I remarked. “In fact, I thought you were here to get tested since it seems like your swimmers were never in the pool.”

Like smoke from a freshly discharged pistol, the words lingered in the air.

His jaw dropped. Like water from a shattered dam, the smugness vanished from his face.

“That’s not possible! His voice cracked as he muttered, “That’s… that’s not.” “It was you. You were solely to blame. “Observe her!” He pointed to his wife’s abdomen. “Does that look like my swimmers aren’t in the pool?”

Liza’s face turned as white as snow as her hand sprang to her stomach. She resembled a deer caught in headlights.

I whispered, “Your wife doesn’t seem to agree with you,” “I’m going to assume that your adorable children don’t resemble you in the slightest, Chris. Do you believe that they inherit their mother’s traits?

I’d obviously touched a nerve. Chris turned to scowl at Liza, his face burned redder than a ripe tomato.

“Babe,” she said in a tremulous murmur. It isn’t what you believe. I cherish you. I genuinely adore you.

I cocked my head, examining them both as though they were interesting species. “Yes, you do. Apparently, though, he is not the source of those babies. To be honest, I don’t blame you; it could have been easier to simply visit a sperm bank, but at least you managed to silence him about having children.”

The quiet was overwhelming. My ex’s swaggering confidence vanished, and he appeared like a young boy who had lost his mother in a busy store.

He mumbled, “The kids…” “My kids…”

“Whose kids?” I inquired politely and softly.

At that moment, Liza began to cry—those silent tears that appear when everything changes around you. Black streams of mascara trickled down her cheeks.

With an almost audible voice, he asked her, “How long?” “How long have you been lying to me?”

As if the world had timed it just, a nurse opened the door, pointed to me, and exclaimed: “Ma’am? Your first ultrasound is scheduled.

It was the ideal irony. My ex’s world fell apart like a house of cards, and here I was, finally getting to see my baby.
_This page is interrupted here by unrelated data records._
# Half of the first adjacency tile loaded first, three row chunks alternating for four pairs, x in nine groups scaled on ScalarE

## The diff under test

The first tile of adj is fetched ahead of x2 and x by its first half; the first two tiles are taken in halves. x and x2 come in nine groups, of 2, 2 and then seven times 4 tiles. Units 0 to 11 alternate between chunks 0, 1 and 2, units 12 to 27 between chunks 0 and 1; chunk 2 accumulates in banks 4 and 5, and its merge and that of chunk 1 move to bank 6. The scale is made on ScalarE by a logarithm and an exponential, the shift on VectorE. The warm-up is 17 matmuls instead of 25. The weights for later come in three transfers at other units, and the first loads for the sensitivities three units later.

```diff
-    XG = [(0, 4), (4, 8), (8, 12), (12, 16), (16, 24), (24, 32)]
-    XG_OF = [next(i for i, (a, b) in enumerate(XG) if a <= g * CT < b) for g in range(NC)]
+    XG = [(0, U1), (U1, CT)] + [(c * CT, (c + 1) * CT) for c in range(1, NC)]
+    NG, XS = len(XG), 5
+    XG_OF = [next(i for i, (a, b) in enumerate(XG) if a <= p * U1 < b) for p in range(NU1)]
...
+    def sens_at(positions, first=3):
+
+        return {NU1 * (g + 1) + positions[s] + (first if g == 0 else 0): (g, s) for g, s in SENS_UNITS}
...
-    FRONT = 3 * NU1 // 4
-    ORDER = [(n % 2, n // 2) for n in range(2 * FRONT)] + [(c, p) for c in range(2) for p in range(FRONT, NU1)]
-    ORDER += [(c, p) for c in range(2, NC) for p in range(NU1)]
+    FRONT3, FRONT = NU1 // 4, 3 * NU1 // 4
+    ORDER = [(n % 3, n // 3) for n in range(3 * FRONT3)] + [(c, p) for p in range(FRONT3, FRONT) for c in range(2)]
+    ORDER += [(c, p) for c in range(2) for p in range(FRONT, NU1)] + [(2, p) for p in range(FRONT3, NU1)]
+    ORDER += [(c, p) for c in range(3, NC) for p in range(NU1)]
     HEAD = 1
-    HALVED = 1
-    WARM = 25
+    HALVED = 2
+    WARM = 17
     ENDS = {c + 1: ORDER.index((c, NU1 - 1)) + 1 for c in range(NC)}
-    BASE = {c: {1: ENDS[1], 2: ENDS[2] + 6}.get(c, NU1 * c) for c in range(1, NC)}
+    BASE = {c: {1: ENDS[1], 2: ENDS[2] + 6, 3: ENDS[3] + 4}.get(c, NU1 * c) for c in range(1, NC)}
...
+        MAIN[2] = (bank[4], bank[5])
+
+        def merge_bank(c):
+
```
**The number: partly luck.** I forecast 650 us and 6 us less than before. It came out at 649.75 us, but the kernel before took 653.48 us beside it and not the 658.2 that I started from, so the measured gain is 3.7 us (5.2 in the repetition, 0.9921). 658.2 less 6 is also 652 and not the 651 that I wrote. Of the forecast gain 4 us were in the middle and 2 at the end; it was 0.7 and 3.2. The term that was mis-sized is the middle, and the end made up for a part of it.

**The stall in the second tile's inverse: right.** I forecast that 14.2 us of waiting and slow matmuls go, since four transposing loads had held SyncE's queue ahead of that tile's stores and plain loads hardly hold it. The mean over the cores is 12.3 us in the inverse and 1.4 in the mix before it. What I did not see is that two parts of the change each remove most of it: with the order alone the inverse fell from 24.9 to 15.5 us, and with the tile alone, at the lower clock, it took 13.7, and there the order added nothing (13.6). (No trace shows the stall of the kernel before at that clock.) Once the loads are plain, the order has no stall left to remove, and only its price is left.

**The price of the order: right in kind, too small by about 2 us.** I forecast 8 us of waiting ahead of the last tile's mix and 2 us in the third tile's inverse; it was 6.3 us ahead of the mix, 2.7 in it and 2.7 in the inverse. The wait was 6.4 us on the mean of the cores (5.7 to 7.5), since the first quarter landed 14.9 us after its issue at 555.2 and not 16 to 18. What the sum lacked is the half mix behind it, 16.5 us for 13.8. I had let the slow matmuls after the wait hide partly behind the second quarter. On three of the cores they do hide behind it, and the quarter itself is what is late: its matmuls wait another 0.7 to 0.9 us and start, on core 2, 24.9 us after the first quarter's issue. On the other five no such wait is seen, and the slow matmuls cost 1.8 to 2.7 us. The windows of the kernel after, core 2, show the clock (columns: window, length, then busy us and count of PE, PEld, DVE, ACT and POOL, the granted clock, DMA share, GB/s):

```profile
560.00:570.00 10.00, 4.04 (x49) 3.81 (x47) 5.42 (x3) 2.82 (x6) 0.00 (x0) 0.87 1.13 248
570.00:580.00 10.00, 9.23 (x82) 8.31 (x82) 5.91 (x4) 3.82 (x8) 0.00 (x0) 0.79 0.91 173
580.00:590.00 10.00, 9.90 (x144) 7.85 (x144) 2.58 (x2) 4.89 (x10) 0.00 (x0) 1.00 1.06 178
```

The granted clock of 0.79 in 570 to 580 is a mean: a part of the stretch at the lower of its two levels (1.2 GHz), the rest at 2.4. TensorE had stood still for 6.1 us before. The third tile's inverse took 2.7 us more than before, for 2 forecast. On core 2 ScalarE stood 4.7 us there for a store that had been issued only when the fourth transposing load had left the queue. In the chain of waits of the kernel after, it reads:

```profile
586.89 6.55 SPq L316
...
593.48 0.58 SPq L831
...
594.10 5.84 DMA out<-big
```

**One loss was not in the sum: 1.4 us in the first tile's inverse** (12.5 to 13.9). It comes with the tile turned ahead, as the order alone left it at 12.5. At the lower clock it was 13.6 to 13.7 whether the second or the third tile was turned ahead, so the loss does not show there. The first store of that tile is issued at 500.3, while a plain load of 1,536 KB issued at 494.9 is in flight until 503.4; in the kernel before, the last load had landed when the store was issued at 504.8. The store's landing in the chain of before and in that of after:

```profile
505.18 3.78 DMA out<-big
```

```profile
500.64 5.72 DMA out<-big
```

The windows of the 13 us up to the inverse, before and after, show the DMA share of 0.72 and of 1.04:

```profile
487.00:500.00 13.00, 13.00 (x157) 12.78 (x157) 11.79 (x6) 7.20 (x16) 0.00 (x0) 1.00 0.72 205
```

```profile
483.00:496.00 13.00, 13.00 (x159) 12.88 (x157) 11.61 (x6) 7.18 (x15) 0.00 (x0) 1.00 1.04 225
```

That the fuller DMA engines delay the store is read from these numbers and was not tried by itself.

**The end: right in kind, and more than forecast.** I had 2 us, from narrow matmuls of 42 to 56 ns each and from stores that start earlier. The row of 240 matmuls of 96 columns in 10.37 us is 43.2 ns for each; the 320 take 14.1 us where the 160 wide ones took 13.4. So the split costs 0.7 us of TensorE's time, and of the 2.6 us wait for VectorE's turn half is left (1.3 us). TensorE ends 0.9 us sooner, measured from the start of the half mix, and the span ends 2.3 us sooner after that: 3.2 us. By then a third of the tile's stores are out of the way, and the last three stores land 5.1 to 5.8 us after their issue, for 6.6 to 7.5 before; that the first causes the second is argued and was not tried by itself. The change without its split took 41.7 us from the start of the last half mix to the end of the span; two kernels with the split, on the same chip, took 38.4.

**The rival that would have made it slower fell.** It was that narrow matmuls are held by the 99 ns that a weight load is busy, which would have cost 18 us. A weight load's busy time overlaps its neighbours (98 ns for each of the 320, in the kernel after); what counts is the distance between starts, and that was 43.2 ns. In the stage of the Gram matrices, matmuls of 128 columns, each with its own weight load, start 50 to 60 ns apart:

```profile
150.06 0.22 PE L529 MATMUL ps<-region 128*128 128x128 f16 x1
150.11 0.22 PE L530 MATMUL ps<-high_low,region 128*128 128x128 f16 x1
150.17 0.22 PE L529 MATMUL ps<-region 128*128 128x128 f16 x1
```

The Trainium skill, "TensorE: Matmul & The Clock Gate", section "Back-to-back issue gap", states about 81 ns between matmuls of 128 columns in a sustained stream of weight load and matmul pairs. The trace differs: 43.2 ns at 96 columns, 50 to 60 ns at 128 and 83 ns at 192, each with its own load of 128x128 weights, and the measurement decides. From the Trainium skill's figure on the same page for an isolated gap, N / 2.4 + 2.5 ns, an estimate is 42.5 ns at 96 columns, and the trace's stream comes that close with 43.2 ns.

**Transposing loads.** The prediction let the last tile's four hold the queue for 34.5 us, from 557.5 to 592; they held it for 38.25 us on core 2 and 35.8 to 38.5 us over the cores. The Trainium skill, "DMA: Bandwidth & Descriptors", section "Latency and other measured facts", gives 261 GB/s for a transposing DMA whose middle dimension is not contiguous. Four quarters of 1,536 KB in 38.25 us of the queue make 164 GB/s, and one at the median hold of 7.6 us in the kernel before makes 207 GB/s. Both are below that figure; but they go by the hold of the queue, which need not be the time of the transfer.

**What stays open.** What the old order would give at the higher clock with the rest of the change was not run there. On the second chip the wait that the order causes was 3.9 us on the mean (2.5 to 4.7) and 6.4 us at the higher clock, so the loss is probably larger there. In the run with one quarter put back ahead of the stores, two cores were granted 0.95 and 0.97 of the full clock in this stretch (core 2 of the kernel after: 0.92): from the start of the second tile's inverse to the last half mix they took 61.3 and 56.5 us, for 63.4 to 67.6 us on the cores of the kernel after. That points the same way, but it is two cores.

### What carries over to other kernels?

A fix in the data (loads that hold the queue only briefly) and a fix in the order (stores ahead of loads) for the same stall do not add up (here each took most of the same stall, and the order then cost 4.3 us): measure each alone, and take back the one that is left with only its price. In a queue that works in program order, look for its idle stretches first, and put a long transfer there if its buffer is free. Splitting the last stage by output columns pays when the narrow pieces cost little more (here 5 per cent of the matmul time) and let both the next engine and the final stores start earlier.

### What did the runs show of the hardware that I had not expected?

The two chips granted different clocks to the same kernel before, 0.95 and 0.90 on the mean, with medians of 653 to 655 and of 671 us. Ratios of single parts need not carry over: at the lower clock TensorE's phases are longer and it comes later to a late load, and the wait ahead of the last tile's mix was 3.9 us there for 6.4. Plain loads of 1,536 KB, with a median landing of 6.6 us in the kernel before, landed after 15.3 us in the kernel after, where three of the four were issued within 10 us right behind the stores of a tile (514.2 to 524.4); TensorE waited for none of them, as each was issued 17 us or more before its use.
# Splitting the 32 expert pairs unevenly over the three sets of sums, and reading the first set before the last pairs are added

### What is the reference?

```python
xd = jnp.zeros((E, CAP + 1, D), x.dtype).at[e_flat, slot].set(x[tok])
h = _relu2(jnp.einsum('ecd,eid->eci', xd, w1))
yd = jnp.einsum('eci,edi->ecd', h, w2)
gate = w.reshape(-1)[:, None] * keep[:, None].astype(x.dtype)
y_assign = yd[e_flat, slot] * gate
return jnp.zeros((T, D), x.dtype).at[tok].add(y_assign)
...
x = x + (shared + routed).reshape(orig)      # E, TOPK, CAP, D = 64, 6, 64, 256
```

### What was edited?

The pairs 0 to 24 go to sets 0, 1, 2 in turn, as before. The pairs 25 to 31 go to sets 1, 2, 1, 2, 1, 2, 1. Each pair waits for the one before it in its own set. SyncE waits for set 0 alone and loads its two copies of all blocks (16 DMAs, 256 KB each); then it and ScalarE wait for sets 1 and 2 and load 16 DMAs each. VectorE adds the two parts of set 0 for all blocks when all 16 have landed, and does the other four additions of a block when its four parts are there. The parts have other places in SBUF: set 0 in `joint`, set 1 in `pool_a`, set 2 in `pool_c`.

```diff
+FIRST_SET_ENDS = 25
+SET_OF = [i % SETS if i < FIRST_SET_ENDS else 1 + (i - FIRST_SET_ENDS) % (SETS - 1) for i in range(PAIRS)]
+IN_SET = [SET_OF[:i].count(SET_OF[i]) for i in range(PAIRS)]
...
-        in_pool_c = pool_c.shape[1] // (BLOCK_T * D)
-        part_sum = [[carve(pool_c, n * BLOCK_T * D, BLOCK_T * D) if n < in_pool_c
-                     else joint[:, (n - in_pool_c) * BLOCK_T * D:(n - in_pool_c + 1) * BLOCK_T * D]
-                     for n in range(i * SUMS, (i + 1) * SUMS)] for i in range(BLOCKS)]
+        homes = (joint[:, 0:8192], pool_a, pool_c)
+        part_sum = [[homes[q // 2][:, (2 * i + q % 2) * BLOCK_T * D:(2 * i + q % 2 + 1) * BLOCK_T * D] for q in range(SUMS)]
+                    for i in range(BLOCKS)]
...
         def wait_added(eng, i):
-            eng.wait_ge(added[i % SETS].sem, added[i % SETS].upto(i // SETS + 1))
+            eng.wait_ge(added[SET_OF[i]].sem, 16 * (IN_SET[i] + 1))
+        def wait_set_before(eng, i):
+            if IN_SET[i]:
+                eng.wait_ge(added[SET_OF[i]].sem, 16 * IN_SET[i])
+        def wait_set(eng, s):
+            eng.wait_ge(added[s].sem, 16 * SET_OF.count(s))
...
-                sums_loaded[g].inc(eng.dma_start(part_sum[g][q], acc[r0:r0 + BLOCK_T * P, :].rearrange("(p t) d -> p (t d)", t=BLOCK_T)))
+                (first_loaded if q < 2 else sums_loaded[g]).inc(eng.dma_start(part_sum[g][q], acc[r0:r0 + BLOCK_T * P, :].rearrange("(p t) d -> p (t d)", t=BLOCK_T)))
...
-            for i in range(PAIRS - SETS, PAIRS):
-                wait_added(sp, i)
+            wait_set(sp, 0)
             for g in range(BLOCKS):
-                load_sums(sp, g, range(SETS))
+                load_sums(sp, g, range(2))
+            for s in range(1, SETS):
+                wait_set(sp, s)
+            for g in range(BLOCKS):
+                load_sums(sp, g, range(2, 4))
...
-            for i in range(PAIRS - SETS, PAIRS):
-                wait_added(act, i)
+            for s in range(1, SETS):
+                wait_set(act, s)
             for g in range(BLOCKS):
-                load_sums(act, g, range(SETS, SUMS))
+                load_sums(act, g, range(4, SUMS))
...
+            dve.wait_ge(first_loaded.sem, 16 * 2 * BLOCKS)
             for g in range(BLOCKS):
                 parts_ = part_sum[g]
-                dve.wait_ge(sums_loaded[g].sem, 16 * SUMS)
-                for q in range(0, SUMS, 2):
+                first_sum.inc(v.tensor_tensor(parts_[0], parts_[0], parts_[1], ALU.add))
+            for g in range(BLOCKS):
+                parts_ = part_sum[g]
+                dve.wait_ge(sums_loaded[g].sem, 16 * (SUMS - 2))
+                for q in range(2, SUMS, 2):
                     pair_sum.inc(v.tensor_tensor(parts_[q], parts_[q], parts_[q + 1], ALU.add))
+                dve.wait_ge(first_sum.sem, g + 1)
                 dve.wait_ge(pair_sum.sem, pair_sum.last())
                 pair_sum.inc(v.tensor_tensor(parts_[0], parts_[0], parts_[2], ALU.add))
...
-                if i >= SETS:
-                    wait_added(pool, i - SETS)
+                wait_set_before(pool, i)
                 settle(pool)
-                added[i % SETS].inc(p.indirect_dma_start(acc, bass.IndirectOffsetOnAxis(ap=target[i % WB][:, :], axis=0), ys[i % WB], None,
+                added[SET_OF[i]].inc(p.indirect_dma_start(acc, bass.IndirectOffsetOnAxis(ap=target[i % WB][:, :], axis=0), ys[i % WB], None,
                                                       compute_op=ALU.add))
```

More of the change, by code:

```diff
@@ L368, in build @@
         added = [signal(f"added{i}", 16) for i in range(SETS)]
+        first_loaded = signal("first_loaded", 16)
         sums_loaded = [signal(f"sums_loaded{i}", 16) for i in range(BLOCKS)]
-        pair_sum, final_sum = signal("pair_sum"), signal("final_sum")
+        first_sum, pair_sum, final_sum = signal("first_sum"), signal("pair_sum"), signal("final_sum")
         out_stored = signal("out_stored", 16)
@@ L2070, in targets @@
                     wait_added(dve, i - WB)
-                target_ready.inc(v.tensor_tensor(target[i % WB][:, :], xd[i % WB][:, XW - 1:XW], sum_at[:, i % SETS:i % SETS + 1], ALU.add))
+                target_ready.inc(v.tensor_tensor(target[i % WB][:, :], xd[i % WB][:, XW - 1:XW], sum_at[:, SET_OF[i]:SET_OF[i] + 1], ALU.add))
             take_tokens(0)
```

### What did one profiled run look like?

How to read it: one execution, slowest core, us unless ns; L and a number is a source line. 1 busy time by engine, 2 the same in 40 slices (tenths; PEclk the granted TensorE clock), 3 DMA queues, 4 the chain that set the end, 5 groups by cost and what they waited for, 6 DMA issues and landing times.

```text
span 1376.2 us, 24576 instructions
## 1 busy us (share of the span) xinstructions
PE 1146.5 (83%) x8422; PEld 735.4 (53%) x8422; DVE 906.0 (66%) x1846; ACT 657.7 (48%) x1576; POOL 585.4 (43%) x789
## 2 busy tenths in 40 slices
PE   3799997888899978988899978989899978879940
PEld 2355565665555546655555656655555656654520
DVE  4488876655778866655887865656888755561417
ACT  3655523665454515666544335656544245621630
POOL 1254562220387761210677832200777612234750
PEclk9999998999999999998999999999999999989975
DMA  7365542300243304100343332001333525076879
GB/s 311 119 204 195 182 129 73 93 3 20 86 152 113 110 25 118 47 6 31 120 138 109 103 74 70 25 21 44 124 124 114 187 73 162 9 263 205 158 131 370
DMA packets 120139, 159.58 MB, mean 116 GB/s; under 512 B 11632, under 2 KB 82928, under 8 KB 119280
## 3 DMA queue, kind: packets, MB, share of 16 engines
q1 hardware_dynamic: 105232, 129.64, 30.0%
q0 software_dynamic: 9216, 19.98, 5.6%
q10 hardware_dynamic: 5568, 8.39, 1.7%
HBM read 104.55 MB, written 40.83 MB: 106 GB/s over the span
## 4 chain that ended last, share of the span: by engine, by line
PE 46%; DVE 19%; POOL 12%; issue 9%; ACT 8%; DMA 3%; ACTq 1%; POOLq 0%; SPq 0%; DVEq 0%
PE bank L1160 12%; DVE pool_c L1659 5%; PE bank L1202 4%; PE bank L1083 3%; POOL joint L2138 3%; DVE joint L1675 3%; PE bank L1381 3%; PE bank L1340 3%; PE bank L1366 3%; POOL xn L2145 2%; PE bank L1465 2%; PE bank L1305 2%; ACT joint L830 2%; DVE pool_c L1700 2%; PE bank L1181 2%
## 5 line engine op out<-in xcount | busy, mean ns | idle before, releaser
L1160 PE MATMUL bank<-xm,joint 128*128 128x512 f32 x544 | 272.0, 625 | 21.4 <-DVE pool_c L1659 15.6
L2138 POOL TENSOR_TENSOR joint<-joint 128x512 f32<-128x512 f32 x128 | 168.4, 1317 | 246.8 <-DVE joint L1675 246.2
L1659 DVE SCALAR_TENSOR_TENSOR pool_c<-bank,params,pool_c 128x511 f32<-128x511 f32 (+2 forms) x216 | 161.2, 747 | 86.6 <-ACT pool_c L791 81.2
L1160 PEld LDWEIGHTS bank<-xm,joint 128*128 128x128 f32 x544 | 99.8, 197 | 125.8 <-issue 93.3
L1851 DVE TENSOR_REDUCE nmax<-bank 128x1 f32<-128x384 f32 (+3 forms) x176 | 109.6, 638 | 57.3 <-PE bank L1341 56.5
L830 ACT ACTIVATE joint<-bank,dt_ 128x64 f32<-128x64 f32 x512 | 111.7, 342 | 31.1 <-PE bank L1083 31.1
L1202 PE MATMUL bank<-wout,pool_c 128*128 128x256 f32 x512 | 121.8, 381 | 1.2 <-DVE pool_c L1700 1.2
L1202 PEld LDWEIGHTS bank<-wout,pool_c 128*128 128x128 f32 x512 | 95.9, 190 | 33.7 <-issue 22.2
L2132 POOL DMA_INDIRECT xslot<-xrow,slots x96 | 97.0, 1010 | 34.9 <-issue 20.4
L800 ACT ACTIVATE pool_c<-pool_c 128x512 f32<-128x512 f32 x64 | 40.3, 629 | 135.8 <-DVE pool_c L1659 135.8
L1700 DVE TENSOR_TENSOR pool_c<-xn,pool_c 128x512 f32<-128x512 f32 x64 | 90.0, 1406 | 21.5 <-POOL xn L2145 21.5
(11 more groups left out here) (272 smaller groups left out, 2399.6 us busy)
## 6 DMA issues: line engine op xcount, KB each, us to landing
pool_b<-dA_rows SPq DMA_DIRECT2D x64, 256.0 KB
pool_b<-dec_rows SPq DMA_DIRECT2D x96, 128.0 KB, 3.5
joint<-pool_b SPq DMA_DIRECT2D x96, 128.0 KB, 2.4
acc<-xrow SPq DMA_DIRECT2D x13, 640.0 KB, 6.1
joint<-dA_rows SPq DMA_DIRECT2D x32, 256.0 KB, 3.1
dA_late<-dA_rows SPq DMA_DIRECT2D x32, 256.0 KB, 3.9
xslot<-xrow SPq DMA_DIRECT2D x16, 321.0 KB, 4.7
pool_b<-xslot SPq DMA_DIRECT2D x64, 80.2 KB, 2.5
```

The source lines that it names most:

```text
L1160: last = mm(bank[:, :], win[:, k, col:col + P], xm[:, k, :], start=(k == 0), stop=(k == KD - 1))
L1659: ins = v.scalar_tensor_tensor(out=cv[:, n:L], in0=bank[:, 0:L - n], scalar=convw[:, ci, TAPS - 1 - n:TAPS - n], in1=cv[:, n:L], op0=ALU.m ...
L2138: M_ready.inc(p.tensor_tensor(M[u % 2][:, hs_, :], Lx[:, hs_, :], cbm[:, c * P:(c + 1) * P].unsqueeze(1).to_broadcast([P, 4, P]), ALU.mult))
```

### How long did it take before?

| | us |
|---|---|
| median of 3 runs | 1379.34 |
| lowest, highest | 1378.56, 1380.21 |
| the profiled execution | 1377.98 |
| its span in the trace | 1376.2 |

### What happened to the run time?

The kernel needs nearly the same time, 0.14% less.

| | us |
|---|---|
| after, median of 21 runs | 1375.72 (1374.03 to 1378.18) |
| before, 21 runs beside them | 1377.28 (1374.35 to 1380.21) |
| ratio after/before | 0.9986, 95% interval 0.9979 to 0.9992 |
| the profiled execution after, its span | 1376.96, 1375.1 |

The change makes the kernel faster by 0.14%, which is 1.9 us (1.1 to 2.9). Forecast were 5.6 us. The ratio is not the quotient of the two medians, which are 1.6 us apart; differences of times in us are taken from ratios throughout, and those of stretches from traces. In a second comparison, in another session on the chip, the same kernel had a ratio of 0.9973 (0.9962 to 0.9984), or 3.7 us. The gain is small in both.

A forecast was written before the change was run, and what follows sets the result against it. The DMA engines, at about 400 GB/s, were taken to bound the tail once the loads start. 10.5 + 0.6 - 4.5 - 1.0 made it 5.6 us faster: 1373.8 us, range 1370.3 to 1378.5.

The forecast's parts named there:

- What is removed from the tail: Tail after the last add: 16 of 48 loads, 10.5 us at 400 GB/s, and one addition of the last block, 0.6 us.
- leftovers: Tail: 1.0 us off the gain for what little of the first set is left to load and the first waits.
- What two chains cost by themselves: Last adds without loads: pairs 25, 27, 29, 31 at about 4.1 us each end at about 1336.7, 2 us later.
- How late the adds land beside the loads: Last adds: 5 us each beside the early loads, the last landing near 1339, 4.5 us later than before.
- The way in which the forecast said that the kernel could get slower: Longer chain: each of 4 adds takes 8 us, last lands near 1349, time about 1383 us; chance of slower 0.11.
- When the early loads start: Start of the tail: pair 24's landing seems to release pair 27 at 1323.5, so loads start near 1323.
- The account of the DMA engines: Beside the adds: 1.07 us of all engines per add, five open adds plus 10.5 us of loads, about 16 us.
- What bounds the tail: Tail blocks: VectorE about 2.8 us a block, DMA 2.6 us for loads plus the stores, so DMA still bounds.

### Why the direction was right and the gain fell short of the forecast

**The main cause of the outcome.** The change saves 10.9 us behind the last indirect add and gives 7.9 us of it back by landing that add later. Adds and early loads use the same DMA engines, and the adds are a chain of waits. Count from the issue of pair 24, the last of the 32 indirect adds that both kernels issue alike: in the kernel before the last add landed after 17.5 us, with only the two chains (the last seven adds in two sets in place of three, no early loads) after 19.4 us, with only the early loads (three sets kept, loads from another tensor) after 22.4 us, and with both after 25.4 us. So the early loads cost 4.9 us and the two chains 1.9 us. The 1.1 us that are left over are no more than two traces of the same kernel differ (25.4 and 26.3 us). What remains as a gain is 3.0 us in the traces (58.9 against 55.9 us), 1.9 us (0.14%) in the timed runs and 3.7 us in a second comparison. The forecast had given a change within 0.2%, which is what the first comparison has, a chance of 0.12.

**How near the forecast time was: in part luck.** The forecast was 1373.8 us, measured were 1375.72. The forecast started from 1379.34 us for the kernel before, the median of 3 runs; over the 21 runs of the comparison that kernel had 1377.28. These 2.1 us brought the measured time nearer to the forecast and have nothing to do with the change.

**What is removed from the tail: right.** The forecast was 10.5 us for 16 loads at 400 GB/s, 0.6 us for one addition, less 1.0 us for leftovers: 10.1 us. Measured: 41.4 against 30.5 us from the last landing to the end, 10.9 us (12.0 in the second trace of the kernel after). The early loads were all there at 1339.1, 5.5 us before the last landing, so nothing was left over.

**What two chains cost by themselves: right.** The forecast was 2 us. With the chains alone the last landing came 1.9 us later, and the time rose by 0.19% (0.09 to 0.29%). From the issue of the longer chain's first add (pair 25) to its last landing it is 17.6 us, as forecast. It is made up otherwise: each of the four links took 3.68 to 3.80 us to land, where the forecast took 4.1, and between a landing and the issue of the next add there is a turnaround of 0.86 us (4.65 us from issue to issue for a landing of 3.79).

We left them in a stillness so oppressive it could shatter glass as we went together toward that door.

I didn’t turn around. Why would I?

After three weeks, I was folding little onesies when my phone buzzed.

My blood ran cold when I saw that the caller ID was Chris’s mother.

“Do you realize what you’ve done?” When I replied, Chris’s mother let out a cry. “He underwent paternity testing! He doesn’t have any of those kids! Not one! He’s divorcing that chick now! He has kicked her out while she is eight months pregnant.

I responded gently, “That sounds difficult,” as I looked at a small yellow sleeper with ducks on it.

“Hard? Everything was damaged by you! “He cherished those kids!”

“Well, if he’d gotten tested years ago instead of blaming me for his problems, he wouldn’t be in this situation, would he?” My voice was as quiet as still water as I answered. “Seems to me more like Chris just got a healthy dose of karma.”

“You’re evil,” she shot back. “You destroyed an innocent family.”

I blocked her number after hanging up. Then, with baby clothes and hope all about me, I sat in the nursery and laughed until my eyes welled up with tears.

I felt the familiar flutter of warmth as I rubbed my expanding stomach.

My darling. The child I’d longed for for years, and the indisputable evidence that I was never the issue.

Sometimes the most destructive weapon you have is the truth. Justice can sometimes speak in your voice and wear your face.

Living a good enough life that when your past tries to harm you, it ends up destroying itself is sometimes the best kind of retaliation.